Your book is not Young Adult because you are a young adult, it depends on the style of writing and your audience.
It sounds good but It definitely needs some cleaning up. One thing I do is go through some of my favorite books, in the same genre that Im writing in, and I observe how they word things.
Heres a few examples of how I would clean this one up.
Something didn’t make sense . . . the dream . . . It wasn't like I was peering in, I was able to participate.
They had a home ready for me. I was able to talk to Kelly, and Kelly was powerful! If this room was filled with the most powerful people, shouldn’t she be here then?
The only person in the dream that seemed to be aware of me was Kelly.

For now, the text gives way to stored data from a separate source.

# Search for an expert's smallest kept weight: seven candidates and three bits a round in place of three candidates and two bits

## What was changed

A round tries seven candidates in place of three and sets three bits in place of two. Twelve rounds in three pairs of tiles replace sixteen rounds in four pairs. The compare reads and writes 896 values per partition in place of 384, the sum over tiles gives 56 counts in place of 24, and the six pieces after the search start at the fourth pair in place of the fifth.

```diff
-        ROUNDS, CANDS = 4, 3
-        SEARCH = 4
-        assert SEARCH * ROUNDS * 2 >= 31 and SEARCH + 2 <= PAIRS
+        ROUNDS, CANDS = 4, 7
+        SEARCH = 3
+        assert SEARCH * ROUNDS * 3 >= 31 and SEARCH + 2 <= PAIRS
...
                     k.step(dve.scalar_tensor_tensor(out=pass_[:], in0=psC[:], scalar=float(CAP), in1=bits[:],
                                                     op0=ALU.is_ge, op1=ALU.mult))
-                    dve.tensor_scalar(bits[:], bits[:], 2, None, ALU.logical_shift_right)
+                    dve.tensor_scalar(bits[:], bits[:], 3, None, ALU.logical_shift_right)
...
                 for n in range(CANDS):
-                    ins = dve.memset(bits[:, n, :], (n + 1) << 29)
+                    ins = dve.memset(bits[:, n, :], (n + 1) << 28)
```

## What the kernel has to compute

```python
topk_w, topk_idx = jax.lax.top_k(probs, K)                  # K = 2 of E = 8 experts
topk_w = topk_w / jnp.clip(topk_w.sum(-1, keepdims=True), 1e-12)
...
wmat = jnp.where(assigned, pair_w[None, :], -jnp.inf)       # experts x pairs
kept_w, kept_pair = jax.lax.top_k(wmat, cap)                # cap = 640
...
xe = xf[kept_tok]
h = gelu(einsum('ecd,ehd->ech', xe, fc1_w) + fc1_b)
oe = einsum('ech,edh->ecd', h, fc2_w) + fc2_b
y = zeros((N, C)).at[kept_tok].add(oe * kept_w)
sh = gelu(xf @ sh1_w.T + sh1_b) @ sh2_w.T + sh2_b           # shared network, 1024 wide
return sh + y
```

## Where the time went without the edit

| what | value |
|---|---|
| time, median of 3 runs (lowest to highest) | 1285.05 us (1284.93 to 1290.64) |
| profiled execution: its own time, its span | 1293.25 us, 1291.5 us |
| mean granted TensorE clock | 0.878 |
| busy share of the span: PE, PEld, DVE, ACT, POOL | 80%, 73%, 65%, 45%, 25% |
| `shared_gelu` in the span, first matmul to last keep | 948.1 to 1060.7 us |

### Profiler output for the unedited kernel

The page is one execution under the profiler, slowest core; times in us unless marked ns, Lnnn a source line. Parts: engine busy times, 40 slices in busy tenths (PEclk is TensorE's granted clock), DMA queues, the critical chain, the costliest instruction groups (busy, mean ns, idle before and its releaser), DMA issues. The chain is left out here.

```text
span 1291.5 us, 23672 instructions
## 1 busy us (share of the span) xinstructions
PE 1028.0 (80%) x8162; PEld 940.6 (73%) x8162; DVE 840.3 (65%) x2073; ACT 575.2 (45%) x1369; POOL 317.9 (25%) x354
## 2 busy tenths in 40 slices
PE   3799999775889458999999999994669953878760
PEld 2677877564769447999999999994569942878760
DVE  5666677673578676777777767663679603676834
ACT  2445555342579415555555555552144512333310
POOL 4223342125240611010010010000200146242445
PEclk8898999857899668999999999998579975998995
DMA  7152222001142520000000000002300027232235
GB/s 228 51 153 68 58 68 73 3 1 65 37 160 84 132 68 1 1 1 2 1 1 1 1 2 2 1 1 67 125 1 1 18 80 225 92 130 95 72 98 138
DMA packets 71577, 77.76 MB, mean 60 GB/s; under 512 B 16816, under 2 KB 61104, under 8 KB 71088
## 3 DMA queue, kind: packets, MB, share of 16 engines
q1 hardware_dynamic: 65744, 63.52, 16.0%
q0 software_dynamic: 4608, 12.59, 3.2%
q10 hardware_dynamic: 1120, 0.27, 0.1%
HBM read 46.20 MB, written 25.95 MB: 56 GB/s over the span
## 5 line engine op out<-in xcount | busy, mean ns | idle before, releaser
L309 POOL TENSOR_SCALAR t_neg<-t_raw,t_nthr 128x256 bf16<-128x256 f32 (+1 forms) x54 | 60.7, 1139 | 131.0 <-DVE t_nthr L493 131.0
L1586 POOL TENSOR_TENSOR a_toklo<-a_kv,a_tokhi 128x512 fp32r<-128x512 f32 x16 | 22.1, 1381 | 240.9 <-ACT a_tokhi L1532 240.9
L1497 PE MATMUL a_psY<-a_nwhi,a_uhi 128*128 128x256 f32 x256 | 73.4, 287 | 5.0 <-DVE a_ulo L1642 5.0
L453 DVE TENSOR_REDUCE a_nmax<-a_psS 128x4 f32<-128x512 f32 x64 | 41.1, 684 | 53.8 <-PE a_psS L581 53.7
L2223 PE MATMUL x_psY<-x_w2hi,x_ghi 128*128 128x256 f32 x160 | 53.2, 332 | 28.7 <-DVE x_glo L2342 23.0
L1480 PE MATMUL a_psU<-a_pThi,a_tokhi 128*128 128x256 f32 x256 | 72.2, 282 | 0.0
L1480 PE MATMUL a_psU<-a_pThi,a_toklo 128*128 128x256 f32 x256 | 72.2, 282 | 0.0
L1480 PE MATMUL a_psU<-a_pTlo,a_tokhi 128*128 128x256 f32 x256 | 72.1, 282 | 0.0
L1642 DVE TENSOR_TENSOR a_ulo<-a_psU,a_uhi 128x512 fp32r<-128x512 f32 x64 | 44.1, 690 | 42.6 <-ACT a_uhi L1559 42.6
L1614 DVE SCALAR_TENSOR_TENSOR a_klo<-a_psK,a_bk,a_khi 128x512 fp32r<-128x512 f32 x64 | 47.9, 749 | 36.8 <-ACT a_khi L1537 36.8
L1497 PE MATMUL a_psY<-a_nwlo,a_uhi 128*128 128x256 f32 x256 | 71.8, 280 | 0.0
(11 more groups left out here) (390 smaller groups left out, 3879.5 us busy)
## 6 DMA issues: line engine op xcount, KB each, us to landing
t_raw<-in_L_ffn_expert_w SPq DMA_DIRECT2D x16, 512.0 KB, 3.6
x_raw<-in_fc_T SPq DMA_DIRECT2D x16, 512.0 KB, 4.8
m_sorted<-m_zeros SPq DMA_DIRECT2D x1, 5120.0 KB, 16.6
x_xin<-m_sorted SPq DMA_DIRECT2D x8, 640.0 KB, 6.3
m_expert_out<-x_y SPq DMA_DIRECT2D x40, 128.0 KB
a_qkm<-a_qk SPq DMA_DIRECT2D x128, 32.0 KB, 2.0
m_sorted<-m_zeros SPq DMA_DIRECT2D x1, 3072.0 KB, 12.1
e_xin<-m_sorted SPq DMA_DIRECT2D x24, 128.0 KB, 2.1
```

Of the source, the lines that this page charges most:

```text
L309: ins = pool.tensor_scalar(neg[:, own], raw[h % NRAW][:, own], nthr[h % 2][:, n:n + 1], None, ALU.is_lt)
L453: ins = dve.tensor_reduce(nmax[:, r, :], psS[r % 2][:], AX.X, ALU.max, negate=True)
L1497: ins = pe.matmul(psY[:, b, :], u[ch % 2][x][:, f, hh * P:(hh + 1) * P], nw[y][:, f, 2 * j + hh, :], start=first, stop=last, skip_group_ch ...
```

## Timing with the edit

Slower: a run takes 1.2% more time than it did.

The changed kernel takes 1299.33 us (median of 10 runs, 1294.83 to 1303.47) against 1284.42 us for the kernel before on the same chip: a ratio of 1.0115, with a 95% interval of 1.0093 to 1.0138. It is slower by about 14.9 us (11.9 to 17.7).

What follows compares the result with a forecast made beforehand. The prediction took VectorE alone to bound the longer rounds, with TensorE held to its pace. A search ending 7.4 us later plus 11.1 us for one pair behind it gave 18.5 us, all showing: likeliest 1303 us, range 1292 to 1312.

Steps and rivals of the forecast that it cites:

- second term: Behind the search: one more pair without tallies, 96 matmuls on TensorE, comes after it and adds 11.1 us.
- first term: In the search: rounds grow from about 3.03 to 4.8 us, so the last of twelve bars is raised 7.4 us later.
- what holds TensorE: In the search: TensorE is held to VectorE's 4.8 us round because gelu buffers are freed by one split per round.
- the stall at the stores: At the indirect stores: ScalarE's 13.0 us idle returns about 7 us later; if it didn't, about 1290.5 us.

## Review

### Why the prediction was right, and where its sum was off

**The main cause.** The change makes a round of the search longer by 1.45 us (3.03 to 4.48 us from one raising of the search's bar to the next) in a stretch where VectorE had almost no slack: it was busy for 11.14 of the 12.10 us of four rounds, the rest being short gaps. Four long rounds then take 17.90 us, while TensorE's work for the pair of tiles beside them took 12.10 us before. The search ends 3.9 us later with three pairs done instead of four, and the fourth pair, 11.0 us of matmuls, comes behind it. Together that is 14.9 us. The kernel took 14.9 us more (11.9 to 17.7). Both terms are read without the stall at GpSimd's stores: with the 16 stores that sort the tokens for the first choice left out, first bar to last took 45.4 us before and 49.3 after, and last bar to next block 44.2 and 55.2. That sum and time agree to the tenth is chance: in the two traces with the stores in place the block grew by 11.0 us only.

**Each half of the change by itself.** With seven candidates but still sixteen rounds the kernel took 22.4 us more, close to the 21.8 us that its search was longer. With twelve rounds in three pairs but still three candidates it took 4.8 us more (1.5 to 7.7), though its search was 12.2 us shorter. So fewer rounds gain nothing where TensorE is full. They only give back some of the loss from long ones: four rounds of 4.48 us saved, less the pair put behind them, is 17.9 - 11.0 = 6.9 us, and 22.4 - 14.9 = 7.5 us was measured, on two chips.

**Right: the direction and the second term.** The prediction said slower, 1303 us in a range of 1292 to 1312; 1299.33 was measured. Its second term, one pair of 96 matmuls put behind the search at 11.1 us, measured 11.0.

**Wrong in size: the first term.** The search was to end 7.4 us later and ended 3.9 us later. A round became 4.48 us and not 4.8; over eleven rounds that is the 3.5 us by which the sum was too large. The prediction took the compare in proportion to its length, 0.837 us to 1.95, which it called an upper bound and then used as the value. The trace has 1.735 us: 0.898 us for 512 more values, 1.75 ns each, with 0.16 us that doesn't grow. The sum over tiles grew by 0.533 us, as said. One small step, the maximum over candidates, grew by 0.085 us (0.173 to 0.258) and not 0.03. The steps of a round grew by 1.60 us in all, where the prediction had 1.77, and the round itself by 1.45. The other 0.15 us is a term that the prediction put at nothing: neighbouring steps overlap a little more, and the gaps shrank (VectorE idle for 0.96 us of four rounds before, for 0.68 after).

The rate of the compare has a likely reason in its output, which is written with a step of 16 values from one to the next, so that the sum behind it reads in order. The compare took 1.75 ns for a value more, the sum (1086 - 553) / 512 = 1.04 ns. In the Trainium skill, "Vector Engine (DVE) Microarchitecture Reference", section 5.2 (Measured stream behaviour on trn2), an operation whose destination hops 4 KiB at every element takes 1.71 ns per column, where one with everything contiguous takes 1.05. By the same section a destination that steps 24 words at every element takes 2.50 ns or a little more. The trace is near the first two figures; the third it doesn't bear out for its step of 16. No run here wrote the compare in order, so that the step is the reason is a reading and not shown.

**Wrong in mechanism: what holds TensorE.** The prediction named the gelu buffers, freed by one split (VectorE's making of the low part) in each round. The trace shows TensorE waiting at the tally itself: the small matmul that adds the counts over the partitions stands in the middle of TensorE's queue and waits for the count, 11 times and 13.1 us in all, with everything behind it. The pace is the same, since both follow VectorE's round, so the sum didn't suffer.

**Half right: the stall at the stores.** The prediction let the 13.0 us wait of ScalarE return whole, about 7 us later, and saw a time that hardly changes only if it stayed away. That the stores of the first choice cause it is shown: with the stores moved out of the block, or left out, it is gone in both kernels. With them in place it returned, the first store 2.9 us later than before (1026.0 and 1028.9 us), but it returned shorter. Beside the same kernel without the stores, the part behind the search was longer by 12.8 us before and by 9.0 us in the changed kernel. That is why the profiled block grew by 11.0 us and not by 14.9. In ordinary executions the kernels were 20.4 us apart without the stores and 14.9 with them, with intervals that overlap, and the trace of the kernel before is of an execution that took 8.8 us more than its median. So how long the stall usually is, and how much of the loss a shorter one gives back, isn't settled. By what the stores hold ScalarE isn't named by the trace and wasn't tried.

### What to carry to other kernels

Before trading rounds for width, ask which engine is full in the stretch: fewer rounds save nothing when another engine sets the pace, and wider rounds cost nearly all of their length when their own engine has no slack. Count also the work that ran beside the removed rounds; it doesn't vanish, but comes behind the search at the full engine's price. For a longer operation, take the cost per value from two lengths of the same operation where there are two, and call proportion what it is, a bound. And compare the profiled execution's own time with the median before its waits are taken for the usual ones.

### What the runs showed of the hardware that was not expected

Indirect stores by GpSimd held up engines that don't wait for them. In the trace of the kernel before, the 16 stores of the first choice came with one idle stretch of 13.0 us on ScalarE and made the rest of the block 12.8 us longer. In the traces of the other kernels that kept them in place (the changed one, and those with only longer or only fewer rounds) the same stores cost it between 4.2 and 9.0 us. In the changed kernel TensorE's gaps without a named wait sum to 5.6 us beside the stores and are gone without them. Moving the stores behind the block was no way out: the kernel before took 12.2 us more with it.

The mystic in the room used the same unnatural color of blue as her.
I started to panic. “Where is Kelly?”
Tahk looked nervous, he was starting down at the floor when he said, “there’s something you don’t know--“
“Oh really?” I snapped, abruptly cutting him off in a most sarcastic tone.
He continued on as if I hadn’t even spoken. “What your experiencing is known as a lucid dream. You can control many aspects of it . . . so when you are dreaming, you are actually peering into this world, but you also controlling it and making the dream what you want it to be.” As he finished I noticed his hands were shaking. He looked so nervous I wondered if he was going to vomit.
“What are you not telling me?” I demanded.
Anyway thats just an example of how I might clean that paragraph up. My favorite way to write is to first get the whole story out and then go back and do all the cleaning up. Good Work though : ) It sounds like it could be a very interesting story.